Por eso, para la mayoría de los inversores, la forma más sencilla de invertir
en estos mercados suele ser mediante fondos indexados o ETFs ampliamente
diversificados, en lugar de apostar por un único país.
En la
práctica, muchos inversores no intentan adivinar qué región será la más
rentable cada década. Prefieren invertir en un fondo global que se adapte
automáticamente a la evolución de los mercados y mantener su inversión durante
muchos años.
¿Cómo invertir en Europa, Japón y los mercados emergentes?
En la práctica, nadie sabe qué región ofrecerá la mayor rentabilidad durante
la próxima década. Por eso, muchos inversores prefieren no intentar adivinar
qué mercado será el ganador y optan por una estrategia basada en la
diversificación.
No es necesario comprar
acciones de cada país por separado.

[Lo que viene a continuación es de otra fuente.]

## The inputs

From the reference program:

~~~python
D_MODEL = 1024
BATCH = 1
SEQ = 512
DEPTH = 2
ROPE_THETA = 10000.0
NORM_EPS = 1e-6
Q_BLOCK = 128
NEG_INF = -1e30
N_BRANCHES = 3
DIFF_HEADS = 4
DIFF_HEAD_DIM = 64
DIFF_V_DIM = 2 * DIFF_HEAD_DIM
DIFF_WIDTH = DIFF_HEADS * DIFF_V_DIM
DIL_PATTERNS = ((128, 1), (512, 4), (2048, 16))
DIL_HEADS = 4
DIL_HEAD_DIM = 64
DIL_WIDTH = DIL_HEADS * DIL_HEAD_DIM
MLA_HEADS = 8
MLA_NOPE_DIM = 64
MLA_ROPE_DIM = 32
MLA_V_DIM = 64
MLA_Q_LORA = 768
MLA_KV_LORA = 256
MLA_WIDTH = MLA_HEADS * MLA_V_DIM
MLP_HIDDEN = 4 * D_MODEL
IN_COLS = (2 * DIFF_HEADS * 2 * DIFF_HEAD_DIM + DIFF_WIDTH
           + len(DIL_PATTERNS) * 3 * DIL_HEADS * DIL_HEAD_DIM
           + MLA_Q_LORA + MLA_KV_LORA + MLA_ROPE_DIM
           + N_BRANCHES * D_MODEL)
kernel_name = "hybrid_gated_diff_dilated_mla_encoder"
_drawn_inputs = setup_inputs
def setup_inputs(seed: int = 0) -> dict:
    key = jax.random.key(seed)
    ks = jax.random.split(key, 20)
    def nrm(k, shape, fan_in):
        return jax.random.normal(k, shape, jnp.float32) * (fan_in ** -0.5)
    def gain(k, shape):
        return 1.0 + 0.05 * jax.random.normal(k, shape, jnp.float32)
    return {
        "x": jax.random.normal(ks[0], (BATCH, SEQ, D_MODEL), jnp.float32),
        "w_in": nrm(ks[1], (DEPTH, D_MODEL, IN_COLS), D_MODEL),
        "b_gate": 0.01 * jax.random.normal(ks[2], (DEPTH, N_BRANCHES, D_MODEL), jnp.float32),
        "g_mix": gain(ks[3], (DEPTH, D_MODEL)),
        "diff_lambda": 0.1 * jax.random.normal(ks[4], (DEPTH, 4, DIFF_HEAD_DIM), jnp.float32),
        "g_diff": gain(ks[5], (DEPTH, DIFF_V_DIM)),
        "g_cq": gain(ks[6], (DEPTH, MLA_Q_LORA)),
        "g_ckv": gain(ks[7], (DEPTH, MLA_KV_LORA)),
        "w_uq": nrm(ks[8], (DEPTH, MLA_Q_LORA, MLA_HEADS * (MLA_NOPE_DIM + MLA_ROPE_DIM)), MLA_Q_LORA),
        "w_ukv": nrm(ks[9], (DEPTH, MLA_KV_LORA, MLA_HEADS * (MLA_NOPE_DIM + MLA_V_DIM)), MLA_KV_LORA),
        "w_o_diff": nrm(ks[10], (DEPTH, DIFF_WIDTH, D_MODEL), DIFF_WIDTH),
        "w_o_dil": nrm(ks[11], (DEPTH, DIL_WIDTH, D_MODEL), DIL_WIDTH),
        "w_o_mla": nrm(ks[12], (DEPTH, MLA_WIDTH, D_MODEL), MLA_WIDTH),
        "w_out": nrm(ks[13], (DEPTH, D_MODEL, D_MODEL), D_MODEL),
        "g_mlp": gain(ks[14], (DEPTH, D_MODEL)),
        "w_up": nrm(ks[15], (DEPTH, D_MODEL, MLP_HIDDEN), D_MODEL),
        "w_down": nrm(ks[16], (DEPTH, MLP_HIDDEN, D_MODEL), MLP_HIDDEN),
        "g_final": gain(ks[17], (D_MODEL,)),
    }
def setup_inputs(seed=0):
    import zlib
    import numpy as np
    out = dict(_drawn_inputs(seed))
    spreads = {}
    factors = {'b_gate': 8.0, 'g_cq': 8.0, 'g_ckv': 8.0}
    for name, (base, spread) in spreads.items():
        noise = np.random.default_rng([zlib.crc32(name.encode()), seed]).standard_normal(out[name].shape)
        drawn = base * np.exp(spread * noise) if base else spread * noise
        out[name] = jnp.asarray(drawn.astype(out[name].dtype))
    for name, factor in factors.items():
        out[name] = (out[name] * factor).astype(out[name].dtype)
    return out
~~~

Para la
mayoría de los inversores, la forma más sencilla y diversificada de hacerlo es
mediante
fondos indexados o ETFs.
Existen fondos que replican índices específicos, como el
MSCI Europe, el MSCI Japan o el MSCI Emerging Markets,
permitiendo invertir en cientos de empresas de cada región con una sola
inversión.
Sin embargo, si no quieres decidir cuánto invertir en
cada región, también puedes optar por un único fondo global que ya incluya
Estados Unidos, Europa, Japón y los mercados emergentes. Índices como el
MSCI ACWI o el FTSE All-World ofrecen esa diversificación de
forma automática y actualizan automáticamente el peso de cada mercado conforme
cambia el valor de las empresas que forman parte del índice.
Como Estados Unidos sigue siendo el mercado bursátil más grande del
mundo, actualmente representa alrededor del 60-65 % de estos índices
globales. Esto significa que una parte importante de tu inversión seguirá
estando en empresas estadounidenses, mientras que el resto se repartirá entre
Europa, Japón, los mercados emergentes y otras regiones. Así, no tendrás que
decidir manualmente qué porcentaje invertir en cada una de ellas.

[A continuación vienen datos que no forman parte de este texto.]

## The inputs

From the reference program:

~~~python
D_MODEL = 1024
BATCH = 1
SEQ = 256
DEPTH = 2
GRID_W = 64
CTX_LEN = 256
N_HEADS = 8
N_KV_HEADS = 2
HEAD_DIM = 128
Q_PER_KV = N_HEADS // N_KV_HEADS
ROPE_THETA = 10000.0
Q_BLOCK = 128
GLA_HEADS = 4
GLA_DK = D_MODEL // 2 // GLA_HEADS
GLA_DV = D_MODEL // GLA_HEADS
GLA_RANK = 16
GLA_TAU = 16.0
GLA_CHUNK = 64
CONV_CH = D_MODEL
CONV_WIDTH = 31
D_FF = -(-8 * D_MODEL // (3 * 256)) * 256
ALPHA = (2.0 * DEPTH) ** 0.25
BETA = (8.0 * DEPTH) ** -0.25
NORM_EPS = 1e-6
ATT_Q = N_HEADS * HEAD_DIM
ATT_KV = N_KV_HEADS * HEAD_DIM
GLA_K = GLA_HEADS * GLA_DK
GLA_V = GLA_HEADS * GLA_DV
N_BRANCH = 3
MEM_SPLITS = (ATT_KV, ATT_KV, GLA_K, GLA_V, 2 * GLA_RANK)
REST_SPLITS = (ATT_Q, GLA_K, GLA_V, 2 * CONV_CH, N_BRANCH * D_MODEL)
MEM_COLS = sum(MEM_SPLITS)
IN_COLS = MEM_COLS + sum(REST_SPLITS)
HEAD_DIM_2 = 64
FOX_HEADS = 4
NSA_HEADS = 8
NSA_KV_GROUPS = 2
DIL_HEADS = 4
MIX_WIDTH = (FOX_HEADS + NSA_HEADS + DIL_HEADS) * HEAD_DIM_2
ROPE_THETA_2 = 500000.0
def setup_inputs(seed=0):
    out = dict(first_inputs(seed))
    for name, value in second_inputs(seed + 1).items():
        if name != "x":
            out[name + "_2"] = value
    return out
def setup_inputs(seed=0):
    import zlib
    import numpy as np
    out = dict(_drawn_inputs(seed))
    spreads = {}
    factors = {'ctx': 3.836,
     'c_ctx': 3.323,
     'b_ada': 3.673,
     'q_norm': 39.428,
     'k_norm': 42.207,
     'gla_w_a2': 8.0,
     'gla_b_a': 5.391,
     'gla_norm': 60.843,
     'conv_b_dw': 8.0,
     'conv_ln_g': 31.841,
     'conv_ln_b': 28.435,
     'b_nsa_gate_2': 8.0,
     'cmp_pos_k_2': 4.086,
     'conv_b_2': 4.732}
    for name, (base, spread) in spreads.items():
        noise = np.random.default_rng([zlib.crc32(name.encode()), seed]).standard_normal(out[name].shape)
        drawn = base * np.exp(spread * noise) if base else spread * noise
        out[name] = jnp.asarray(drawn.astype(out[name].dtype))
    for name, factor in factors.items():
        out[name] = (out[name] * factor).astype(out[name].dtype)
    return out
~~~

¿Qué haría si empezara a invertir hoy?
Si hoy tuviera que empezar desde cero, no intentaría adivinar si Europa va a
superar a Estados Unidos o si Japón tendrá una mejor década.
Preferiría
invertir en un fondo indexado global que ya incluye miles de empresas de todo
el mundo y dejar que la cartera se adapte automáticamente a la evolución de
los mercados.
De esta forma, si dentro de diez años el liderazgo
cambia de Estados Unidos a Europa, Japón o los mercados emergentes, mi
inversión también cambiará sin que tenga que hacer nada.
En mi
opinión, intentar adivinar qué región liderará la próxima década es mucho
menos importante que mantener una estrategia diversificada e invertir de forma
constante durante muchos años.
¿Significa esto que hay que vender Estados Unidos?
No necesariamente.
Estados Unidos sigue albergando algunas de las
empresas más innovadoras del mundo y continúa siendo una pieza fundamental
de muchas carteras de inversión.
La cuestión no es sustituir
Estados Unidos por Europa, Japón o los mercados emergentes, sino evitar
depender exclusivamente de un único mercado.
Nadie sabe qué
región ofrecerá la mayor rentabilidad durante la próxima década. Intentar
adivinarlo de forma consistente es extremadamente difícil, incluso para los
inversores profesionales.
Por eso, una cartera global bien
diversificada permite participar en el
crecimiento de distintas economías y reduce el riesgo de depender del
comportamiento de un solo país.
La historia demuestra que el
liderazgo de los mercados cambia con el tiempo. La diversificación no
consiste en adivinar quién será el próximo ganador, sino en estar preparado
para beneficiarte de él cuando aparezca.